Pero las fotografías muestran también el componente sexual que en relatos y exposiciones de santos siempre es encubierto. Los santos sirven frecuentemente de modelo en la cuestión de la abstinencia por vencer y reprimir con éxito su instinto sexual, dignos éstos de ser emulados1. Pero la presunta abstinencia no es sino una conclusión errónea, el deseo de una vida sexual satisfactoria tiene su válvula de escape en prácticas sexuales autoeróticas, mayormente el onanismo, información más precisa en Freud2. Con esto, Montoya echa abajo un baluarte más de la Iglesia, o sea, la cuestión del trato con la propia sexualidad que a uno siempre se la presentan como algo sucio, algo que debe ser negado por sentar pautas para toda la vida, que es embadurnado con la mala conciencia y permitido solo justo en la multiplicación del rebaño de ovejitas baladoras estúpidamente. Si se dirime la prohibición del pensamiento respecto a la propia sexualidad, entonces la persona tendrá más valor de pensamiento frente a planteamientos en otras cuestiones, un proceso que Freud caracteriza de ejemplaridad sexual. Pero aquél que piensa deja de ser un buen siervo y súbdito, algo que la Iglesia y los gobernantes odian de igual manera pues esto significa autodeterminación y ya no determinación ajena del individuo. ¡Una cadena causal sencilla pero eficaz!
En todo caso merece la pena una reflexión sobre esta percepción al contemplar las imágenes, utilizarla como prueba de tornasol para el sentir religioso metido a machamartillo y el respeto que presuntamente se debe tener ante la religión. No hay porqué – y eso es lo que muestran las imágenes de Montoya.
Este cátalogo fue subvencionado por la Junta de Extremadura, es decir, financiado con fondos públicos, (imagínense esto en Alemania, sería lo mismo que creer en el autoclonarse de Maria). Las imágenes fueron mostradas en el 2003 en varias exposiciones, una de ellas con motivo de »la Feria de Arte Contemporáneo« en Cáceres, y se hizo en una iglesia.
Algo que puso inmediatamente al obispo local en escena pero de modo ostensiblemente manso y extraordinariamente reservado ya que su protesta la hizo solo contra el lugar »sagrado« de la exposición.

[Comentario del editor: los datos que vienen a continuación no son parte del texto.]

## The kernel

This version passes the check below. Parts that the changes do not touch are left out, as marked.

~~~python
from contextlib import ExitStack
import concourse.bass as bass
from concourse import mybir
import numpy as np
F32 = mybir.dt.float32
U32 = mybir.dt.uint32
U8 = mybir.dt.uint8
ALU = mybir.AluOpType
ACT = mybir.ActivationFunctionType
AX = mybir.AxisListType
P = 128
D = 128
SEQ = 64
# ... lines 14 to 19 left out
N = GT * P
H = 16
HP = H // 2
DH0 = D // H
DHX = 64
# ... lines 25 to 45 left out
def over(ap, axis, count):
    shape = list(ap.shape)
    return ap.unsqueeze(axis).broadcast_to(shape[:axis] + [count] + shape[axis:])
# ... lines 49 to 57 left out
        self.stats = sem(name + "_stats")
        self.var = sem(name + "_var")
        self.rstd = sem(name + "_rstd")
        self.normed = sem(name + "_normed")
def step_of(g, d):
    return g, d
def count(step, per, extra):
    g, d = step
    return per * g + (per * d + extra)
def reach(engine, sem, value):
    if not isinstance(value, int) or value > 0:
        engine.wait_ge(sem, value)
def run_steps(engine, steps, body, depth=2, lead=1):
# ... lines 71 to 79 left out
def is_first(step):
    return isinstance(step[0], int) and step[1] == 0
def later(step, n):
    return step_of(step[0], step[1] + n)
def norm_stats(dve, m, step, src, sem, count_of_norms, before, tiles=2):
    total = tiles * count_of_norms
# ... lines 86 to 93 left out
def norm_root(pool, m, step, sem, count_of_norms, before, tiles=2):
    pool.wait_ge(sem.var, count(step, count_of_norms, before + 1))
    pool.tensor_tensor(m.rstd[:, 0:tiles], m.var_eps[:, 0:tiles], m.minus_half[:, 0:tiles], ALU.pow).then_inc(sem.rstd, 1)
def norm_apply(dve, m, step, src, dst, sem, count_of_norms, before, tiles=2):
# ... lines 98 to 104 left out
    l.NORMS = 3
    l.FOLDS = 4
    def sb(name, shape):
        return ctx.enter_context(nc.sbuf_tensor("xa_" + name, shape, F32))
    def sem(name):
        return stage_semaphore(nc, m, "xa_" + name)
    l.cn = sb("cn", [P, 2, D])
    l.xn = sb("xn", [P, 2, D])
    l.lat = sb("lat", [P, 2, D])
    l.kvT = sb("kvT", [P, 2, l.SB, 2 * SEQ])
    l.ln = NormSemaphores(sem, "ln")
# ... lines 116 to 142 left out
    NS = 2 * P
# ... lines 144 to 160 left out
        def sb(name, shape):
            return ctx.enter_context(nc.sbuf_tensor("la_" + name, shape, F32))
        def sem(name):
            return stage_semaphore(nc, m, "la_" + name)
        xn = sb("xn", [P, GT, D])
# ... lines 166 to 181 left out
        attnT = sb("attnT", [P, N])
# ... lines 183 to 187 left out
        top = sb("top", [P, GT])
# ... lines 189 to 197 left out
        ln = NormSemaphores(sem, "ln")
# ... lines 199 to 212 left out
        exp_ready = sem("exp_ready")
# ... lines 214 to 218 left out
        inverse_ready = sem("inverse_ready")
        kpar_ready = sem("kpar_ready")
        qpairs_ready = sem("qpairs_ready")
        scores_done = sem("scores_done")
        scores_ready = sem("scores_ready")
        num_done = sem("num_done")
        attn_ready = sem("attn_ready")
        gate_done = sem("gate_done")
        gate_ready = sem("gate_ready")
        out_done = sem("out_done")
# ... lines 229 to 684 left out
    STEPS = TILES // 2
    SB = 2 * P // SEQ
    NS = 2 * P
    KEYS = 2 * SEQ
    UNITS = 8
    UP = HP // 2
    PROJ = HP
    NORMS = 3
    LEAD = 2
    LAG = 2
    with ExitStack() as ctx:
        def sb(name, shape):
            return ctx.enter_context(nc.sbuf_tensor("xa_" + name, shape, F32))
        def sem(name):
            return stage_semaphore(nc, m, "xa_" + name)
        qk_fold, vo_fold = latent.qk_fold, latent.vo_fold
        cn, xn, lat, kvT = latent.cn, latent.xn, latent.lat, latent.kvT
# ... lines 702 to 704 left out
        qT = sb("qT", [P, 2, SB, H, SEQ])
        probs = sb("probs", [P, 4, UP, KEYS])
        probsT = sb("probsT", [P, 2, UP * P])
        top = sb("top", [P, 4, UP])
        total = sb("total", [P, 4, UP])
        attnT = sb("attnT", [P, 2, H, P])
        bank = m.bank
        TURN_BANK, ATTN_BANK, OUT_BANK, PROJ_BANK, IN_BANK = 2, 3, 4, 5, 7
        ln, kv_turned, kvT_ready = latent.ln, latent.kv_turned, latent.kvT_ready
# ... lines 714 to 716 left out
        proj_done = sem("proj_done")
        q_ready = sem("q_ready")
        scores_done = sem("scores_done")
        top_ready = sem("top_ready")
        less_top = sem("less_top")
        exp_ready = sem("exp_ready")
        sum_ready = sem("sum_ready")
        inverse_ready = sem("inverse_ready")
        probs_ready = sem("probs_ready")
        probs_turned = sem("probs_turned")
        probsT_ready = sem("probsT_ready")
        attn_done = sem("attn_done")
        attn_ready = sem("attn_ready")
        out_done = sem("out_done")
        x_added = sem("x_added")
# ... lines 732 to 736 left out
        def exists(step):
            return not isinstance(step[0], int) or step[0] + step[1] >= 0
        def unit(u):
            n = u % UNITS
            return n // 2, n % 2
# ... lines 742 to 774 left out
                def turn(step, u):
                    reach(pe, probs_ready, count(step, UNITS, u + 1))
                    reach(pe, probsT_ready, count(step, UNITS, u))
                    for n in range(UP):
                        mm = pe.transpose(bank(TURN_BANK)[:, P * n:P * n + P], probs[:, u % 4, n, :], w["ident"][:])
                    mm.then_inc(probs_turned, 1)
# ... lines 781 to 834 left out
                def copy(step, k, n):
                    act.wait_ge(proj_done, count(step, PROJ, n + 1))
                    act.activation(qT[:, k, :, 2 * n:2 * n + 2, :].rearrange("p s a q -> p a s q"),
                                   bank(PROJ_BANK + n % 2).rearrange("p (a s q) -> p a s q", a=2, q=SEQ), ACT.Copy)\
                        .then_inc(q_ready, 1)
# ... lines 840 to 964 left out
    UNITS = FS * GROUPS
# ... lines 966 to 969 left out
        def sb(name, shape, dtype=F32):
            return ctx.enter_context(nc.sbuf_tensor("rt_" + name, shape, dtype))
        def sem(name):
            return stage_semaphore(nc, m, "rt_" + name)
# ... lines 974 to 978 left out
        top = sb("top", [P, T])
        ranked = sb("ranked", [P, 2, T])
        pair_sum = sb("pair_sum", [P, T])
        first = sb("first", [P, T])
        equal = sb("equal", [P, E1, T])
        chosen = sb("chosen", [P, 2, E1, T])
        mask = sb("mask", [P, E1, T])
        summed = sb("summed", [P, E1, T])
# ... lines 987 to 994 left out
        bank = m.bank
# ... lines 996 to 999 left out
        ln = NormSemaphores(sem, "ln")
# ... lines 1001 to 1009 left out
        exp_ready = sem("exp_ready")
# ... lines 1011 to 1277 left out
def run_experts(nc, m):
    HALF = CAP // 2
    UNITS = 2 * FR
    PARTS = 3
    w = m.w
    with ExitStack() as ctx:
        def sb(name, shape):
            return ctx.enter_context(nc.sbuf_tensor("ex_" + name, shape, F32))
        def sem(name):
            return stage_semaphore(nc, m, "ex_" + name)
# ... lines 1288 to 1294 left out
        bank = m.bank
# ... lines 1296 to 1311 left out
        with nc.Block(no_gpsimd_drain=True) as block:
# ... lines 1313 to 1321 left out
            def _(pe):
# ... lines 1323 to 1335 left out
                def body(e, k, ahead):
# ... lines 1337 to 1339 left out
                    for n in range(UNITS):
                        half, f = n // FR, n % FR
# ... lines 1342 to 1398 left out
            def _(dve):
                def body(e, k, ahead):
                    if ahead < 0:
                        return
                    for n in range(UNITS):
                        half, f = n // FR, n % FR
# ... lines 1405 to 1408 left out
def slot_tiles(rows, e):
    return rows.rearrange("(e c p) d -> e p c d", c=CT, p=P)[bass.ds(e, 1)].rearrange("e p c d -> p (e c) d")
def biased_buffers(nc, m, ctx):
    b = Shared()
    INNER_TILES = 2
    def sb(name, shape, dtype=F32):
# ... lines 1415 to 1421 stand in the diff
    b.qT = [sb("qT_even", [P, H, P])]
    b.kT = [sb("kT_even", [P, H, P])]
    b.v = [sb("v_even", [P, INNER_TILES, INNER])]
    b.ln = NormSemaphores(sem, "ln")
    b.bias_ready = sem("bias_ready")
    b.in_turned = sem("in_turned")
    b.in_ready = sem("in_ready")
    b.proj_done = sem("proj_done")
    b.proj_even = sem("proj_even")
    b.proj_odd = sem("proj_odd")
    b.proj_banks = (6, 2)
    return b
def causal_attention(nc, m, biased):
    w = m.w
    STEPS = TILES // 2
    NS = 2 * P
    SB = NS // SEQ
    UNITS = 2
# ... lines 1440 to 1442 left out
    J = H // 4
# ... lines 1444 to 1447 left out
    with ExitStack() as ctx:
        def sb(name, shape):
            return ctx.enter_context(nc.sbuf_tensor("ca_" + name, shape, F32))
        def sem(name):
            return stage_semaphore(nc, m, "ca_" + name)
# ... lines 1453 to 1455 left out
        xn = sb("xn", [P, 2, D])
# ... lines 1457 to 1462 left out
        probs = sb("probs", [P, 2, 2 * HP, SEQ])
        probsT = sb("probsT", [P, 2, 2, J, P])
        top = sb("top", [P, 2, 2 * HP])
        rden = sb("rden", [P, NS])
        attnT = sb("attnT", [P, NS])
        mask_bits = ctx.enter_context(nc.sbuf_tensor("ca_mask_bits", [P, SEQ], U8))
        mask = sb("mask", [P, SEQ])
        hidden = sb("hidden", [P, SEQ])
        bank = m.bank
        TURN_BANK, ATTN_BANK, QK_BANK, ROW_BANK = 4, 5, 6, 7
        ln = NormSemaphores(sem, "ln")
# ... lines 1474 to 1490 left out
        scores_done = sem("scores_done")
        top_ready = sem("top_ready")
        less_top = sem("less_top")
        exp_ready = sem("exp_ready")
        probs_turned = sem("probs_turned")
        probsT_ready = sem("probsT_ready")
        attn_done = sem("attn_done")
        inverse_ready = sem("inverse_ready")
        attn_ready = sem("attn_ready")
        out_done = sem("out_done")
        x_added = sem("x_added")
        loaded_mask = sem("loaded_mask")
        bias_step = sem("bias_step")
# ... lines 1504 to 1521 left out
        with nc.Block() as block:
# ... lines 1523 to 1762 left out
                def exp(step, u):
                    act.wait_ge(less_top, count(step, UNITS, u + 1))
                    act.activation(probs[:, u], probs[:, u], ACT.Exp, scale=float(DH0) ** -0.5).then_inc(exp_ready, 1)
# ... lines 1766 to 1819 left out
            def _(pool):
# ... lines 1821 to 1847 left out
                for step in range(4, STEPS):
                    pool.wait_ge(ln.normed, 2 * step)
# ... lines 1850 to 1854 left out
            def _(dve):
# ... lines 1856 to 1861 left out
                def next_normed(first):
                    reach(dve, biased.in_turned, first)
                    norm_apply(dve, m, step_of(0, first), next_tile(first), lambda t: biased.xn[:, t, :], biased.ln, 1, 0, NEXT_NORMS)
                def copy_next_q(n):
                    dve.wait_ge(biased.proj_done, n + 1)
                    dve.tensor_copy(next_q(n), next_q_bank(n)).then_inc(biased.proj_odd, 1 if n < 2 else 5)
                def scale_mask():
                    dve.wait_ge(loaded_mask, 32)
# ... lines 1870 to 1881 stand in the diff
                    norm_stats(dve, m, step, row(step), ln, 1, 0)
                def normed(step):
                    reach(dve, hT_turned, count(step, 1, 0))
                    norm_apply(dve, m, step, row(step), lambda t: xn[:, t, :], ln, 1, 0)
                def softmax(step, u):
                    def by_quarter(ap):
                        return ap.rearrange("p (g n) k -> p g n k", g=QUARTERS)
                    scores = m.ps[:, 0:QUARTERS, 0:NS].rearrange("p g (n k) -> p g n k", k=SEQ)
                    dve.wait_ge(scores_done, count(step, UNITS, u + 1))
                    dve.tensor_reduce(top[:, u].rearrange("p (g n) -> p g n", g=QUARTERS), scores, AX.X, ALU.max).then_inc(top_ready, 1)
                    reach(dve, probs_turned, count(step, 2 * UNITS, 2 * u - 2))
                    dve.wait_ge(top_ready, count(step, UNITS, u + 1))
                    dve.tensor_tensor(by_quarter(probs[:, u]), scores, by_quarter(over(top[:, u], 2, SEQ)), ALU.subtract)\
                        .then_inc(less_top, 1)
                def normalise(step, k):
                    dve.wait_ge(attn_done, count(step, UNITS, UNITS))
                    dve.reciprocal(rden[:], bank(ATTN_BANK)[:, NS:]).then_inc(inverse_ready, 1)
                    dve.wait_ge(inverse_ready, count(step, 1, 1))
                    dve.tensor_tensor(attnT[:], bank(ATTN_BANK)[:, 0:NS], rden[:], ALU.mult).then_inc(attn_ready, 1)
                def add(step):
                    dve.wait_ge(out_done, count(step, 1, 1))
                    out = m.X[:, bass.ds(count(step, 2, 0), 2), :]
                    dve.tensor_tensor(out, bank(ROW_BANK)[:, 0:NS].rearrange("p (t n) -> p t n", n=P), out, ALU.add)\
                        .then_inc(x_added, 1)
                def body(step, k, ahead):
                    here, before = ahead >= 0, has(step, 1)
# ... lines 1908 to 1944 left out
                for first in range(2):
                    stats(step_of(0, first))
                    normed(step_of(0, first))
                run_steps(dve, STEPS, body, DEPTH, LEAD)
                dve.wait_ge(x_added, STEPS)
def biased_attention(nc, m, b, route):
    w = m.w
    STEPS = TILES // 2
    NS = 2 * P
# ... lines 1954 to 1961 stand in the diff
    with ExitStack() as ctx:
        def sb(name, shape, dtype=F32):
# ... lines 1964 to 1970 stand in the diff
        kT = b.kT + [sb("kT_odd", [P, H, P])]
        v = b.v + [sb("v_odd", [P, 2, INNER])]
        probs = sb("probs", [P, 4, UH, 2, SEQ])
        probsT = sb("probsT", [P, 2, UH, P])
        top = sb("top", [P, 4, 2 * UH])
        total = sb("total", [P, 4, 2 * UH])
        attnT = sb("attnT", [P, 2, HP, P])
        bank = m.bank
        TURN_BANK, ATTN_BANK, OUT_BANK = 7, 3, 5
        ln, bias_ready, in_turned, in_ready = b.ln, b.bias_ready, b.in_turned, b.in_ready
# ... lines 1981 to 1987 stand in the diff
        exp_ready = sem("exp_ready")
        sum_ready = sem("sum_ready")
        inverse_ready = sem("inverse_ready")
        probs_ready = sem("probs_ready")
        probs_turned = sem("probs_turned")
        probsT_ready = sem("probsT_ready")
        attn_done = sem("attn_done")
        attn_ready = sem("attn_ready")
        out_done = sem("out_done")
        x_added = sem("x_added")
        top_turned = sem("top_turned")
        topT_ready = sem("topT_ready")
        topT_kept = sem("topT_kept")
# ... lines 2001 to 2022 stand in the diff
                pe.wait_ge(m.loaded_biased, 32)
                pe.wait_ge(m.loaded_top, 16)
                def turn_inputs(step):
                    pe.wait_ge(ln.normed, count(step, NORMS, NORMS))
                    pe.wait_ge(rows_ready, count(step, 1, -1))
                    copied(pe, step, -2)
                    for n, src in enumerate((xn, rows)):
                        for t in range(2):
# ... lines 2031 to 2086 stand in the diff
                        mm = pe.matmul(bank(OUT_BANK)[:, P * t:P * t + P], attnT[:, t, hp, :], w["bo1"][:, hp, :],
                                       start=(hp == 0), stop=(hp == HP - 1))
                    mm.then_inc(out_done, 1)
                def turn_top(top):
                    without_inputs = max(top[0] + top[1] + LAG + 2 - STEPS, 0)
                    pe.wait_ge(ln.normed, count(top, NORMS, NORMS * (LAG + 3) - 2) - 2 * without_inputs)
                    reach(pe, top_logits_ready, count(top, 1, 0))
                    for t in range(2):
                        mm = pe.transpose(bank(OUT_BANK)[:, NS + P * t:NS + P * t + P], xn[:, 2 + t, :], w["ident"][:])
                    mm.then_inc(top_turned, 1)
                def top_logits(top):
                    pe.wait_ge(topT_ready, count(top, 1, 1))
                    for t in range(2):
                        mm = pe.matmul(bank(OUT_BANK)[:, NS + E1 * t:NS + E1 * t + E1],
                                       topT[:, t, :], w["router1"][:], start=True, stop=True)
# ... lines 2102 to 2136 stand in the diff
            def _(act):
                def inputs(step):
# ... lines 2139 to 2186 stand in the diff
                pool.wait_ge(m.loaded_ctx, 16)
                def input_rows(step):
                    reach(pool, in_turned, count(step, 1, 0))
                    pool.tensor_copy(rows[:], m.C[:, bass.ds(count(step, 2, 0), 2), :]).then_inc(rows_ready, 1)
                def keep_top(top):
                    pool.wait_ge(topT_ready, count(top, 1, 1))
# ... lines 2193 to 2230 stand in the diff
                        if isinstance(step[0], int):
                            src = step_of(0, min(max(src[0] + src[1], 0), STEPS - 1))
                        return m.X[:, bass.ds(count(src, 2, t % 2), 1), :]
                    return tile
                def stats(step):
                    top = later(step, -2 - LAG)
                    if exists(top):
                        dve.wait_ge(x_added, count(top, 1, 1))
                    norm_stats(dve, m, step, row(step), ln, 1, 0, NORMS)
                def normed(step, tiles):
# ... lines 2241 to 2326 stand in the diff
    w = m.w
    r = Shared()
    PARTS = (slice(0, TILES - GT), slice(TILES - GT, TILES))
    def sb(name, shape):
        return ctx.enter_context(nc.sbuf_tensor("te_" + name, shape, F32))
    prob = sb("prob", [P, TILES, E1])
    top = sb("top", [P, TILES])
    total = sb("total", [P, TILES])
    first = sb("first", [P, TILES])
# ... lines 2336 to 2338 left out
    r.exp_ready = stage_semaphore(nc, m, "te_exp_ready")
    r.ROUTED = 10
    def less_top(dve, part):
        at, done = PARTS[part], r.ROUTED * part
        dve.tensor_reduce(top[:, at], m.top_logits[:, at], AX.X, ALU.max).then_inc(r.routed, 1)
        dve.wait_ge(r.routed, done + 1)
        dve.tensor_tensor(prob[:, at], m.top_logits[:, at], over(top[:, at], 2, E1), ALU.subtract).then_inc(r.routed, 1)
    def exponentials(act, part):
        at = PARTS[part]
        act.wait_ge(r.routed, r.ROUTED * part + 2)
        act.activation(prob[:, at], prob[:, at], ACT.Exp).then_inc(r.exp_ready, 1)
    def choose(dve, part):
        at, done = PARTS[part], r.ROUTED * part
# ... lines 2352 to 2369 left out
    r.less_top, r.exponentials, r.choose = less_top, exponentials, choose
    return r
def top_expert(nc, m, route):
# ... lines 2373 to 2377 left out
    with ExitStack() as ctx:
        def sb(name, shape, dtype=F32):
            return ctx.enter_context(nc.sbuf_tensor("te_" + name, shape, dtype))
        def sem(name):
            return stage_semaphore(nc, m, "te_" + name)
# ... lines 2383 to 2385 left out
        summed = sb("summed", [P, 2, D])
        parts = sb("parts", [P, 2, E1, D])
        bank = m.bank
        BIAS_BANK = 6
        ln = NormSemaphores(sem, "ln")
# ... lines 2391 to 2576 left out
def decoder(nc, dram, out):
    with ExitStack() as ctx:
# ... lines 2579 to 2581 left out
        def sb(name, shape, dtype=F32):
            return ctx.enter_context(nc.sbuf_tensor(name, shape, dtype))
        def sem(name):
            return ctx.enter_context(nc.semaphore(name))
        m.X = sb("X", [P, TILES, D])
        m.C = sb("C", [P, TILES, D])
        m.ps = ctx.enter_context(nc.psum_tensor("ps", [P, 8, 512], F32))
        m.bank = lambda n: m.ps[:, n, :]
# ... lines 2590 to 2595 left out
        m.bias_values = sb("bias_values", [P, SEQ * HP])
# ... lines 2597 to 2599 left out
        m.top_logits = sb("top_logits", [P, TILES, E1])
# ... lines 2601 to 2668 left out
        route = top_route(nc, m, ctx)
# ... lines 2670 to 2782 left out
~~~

Cuatro años después de la primera publicación se precipitaron de repente los acontecimientos. El Centro Jurídico Tomás Moro3 había presentado una querella contra Montoya, contra los responsables de la publicación en la editorial ERE (Ediciones Regional de Extremadura, la editorial depende de la Junta de Cultura de Extremadura) y contra Francisco Muñoz Ramírez, Consejero de Cultura de la Junta y candidato socialista a la alcaldía de Badajoz, por un »delito contra los sentimientos religiosos«, basado en el artículo 525.1 del vigente Código Penal (comparable con el § 166 StGB de Alemania) y condenable en España con una pena de multa de 8-12 meses.
Los hampones eclesiásticos se quedaron (aún) en la retaguardia, dejando que fuera el brazo secular el que se encargara al principio del trabajo sucio. Pocos días después de circular la noticia de esta demanda por la prensa, le siguió el PP recriminando a la Junta de Extremadura haber financiado con fondos públicos la citada serie de fotografías de JAM Montoya. Dos políticos del PSOE se expusieron a violentas críticas: el ya citado Muñoz y el presidente de la Junta de Extremadura, Rodríguez Ibarra. El PP publicó al respecto un panfleto con el que se pone al mismo nivel que los familiares de la Inquisición: así se desata la polémica de »si se atreverían a propagar tal expresión cultural en confesiones religiosas menos tolerantes y liberales« (¡sic!) y si »el presidente Ibarra colgaría tales 'expresiones de arte' en su casa o en la habitación de su hija«.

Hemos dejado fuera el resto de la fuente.